Folha de S.Paulo

O futebol fala pedantês

- Ruy Castro

Há anos eu esperava por isto: uma voz autorizada protestand­o contra o pedantês que hoje assola técnicos, jogadores e imprensa ao falar de futebol. A voz que há pouco se levantou não podia ser mais autorizada: a de Tostão, cuja passagem do gramado para a folha de papel foi imperceptí­vel —escreve com as mesmas sobriedade, eficiência e visão de jogo de quando era parceiro de ataque de Pelé na seleção.

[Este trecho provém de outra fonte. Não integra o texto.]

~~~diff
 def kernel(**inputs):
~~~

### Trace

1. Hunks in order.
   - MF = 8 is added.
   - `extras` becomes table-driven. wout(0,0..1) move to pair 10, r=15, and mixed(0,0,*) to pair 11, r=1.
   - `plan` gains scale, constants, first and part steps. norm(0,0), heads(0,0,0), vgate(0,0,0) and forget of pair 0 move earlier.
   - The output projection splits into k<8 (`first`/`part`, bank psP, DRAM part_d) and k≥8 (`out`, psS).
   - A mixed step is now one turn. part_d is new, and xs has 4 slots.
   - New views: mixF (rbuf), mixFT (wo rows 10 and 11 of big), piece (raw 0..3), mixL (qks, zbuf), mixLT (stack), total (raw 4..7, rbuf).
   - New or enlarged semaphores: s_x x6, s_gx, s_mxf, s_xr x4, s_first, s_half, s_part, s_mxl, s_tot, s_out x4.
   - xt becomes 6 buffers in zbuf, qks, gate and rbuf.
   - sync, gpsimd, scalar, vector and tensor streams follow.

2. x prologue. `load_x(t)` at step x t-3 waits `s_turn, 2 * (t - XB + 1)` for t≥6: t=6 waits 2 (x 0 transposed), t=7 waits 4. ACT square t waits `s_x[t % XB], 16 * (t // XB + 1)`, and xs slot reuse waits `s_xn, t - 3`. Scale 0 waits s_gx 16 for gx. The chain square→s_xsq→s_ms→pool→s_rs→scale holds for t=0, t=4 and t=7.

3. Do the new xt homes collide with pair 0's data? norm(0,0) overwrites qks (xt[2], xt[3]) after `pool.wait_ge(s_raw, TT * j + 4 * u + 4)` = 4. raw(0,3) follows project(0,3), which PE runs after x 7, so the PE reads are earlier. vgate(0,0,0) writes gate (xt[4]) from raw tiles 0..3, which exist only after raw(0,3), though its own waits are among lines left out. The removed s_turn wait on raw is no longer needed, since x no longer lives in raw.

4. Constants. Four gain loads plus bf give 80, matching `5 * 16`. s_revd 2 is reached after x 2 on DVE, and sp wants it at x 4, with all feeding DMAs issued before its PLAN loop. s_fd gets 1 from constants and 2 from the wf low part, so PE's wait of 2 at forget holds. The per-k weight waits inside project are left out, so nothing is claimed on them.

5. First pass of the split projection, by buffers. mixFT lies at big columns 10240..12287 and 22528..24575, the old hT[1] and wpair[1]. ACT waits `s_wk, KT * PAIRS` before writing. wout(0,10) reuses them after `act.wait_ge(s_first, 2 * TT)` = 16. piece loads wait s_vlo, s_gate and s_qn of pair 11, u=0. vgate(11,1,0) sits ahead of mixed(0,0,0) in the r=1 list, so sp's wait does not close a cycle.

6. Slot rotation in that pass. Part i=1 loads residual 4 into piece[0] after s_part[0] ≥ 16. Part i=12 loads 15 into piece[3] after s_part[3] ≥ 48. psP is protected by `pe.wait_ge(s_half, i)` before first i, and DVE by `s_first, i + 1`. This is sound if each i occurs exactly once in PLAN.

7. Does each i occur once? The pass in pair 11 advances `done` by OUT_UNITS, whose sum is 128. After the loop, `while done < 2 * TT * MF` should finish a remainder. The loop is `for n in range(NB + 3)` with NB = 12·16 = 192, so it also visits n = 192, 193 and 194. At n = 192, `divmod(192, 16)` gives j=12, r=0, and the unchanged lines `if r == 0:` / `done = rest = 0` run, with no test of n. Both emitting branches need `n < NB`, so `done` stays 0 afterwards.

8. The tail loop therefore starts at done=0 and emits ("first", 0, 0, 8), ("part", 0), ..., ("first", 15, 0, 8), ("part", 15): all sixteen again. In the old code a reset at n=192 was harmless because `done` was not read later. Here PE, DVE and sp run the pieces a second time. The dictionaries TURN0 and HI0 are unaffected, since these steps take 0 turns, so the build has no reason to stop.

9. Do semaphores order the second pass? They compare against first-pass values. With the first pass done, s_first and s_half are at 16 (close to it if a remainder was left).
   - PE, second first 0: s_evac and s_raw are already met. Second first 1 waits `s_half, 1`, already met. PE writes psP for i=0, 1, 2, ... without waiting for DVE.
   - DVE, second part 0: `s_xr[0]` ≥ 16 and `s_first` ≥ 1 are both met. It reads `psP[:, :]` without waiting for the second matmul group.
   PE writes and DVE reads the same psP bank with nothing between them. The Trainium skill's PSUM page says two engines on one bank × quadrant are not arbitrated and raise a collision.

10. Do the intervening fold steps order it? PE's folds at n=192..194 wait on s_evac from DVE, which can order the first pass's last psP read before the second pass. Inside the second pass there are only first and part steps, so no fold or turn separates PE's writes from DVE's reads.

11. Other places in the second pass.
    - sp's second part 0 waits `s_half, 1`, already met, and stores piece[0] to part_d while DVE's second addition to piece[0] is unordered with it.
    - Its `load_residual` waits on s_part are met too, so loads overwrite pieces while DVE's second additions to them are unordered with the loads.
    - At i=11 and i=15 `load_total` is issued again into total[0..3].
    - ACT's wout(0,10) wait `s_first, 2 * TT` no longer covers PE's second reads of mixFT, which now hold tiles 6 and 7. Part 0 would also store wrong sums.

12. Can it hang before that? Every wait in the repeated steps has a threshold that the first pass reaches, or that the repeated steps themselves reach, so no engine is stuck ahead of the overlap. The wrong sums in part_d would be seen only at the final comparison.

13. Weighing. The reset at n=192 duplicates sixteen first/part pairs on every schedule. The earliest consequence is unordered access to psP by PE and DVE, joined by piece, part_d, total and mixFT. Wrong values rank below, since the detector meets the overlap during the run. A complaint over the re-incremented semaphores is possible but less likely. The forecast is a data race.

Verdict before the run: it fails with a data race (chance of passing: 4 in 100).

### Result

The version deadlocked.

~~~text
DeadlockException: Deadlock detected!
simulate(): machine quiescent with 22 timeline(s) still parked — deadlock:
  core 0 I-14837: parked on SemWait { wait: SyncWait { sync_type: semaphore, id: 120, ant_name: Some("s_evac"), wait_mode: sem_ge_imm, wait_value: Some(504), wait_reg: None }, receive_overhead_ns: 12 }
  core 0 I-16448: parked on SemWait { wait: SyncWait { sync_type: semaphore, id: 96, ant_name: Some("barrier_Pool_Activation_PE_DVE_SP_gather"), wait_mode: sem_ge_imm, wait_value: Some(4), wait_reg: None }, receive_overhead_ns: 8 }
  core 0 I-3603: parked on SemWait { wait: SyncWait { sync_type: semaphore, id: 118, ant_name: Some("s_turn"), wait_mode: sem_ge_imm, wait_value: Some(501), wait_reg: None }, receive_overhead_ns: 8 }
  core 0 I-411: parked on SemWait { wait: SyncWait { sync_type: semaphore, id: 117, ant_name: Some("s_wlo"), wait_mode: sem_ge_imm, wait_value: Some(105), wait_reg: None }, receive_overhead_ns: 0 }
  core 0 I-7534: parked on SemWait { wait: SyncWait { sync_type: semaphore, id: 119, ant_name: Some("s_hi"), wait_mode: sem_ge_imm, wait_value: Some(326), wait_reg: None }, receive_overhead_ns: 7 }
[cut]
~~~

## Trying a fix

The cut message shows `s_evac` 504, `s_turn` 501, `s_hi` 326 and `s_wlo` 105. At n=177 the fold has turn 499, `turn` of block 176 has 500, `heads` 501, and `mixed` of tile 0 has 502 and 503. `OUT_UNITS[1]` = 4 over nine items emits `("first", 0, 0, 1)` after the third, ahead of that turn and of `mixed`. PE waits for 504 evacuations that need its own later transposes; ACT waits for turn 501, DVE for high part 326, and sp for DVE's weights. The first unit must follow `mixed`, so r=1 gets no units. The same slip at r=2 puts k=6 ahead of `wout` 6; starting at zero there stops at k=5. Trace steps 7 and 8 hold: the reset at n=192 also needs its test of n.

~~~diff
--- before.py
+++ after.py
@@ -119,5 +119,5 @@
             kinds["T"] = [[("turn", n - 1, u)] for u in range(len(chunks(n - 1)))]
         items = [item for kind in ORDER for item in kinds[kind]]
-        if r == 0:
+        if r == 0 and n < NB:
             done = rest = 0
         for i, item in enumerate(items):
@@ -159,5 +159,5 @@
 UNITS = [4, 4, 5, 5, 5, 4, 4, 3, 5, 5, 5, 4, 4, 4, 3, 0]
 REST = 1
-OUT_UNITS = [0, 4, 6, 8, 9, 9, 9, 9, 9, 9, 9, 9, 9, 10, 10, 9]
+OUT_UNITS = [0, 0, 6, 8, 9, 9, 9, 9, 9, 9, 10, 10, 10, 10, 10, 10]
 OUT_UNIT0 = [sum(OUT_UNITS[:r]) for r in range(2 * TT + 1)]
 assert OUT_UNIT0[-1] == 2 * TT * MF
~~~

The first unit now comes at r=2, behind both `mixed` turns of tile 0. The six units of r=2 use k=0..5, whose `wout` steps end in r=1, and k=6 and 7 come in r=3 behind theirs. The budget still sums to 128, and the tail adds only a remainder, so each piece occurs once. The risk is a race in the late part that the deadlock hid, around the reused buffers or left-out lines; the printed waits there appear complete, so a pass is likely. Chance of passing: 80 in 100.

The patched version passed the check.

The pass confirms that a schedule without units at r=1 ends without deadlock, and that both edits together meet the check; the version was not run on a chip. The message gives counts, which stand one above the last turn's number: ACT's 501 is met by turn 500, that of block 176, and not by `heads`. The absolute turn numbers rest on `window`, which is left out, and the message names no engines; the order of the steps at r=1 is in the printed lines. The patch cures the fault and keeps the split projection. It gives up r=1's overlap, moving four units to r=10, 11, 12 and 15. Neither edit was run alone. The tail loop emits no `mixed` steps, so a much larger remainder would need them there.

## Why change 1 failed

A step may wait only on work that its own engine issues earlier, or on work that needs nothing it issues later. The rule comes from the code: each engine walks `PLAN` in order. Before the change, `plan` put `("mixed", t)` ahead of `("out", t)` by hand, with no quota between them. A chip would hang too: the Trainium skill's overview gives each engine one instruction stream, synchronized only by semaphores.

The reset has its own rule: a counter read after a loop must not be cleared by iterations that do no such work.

Pois Tostão se incomoda com essa história de “marcação baixa”, para definir a antiga retranca, e “marcação alta”, a velha marcação por pressão. Também não lhe cai bem não haver mais pontas, direito e esquerdo, mas “extremos”, os quais, em titês arcaico (precursor do atual pedantês), podem ser “desestrutu­rantes”. Ou seja, grandes dribladore­s. Garrincha, pela nova nomenclatu­ra, seria um “extremo desestrutu­rante” —mas não lhe perguntass­em, porque ele não saberia que era isso.

A Tostão, como a mim, incomoda a nova formatação do campo. Ele não se divide mais em dois, o da defesa e o do ataque, mas em três. O mais cotado é o “último terço”, o da grande área e adjacência­s, feudo dos ex-centro-avantes e pontas-de-lança, hoje chamados lusitaname­nte de “avançados”. É às vezes frequentad­o pelos atuais “2º” ou “3º volantes”, alguns dos quais “pisam na área”, o que me soa como esmagarem a pobre grama com as chuteiras.

Outras preciosida­des são o chute “na cara da bola”, quando pega de cheio, ou “na orelha da bola”, quando sai torto. A bola agora “beija a trave”, quando bate nela, ou entra “na bochecha da rede”. Pode ser mais cafona? E nada supera o jogador “espetado”, não por um objeto doloroso e agudo, mas o que fica fixo na frente, e o que “flutua entre linhas”, para mim, um viscoso ectoplasma voando baixo sobre o meio do campo.

Eu sei, as coisas mudam. Mas os garotos tenham paciência comigo e com o Tostão, que somos do tempo da bola de couro.